Producing research that is meaningful to patients also requires that we humanize research. During COVID‐19, there was a shift from thinking about research as something that eventually trickles down to a “patient”, to understanding that we all may benefit. This makes it more natural to think of patients as the reason and focus of our scientific inquiries. In Toronto, we previously started shifting toward patient‐centered research by involving patients and families in advisory committees, ethics boards, and research teams as charitable foundations have been doing for years (Stevens, 2019).

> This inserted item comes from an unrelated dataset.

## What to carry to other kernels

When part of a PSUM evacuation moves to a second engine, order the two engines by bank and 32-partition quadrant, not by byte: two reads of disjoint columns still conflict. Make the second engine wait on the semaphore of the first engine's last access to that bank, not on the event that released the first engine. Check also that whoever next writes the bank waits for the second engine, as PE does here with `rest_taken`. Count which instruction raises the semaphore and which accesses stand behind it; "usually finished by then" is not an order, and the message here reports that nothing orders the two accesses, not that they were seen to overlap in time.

We can further strengthen this partnership by creating pathways for students, the researchers‐of‐tomorrow, to learn from patients directly. In these pathways, students will spend more time in the clinic, meet patients and caregivers, write REB proposals, analyze the flow of information between health professionals, and observe medical procedures (DelNero & McGregor, 2017). For example, asking patients why they continue/discontinue their treatments and what quality of life indicators/outcomes matter to them can inform study design and give students a sense that they are contributing to improve patient health. This experience also breaks down barriers between research and clinic. For researchers, it provides a broader understanding of a disease and the challenges of implementation. For patients and caregivers, it is an opportunity to share their wisdom and learn about the research process.
Change should happen now
Now is the time to harness the lessons learned from COVID‐19 and shape a new era of innovation that more effectively brings the benefits of research to patients. We cannot let the positive changes be lost. First, we need to continue to create joint goals between all members of the translational path. Sharing must continue to extend beyond reagents and funding. These actions can be strengthened by restructuring our institutions to reinforce “open science”, developing broad data‐sharing agreements and creating collaborative work spaces. Second, we need to value and reward teamwork. This involves creating new measures of academic success and collaborative grants. The validation of new diagnostic tests, the implementation of a new workflow or pharmacokinetic studies for a new treatment is not considered high‐impact science, but it is needed to improve quality of life and clinical practice. Third, funding must be shared between immediate clinical need and continuous support for basic science to enable the biological understanding of disease. The rapid development of diagnostics and vaccines for COVID‐19 was based on years of basic research in virology, therapeutics, and engineering. Lastly, we must remember that people are at the heart of research. We must work to make sure all team members are supported and that patients are engaged in research. Together, we can create a new era of medical research, where knowledge moves fluently between patients, researchers, industry, regulators, and policy makers in order to generate solutions that are used in the clinic.
Author contributions
H.N.K. and N.D.R. conceived the idea, wrote and edited the manuscript; all authors contributed content and reviewed the final manuscript.
Conflict of interest
ADS has received research funding from Takeda Pharmaceuticals and Medivir AB and consulting fees/honorarium from Novartis, Jazz, and Otsuka Pharmaceuticals. ADS also holds stock in Abbvie. UT, LR, MF, MI, HK, and NDR have no relevant relationships to disclose.
Acknowledgements
The experiences and framework discussed in this commentary were based on a town hall given by Medical Innovations Toronto (MiTO), a translational research hub within the TAHSN. In this discussion TAHSN leaders discussed how the pandemic changed the research landscape in Ontario, the lessons they learned from the response to COVID‐19 and the implications their experiences will have on a new era of medical research.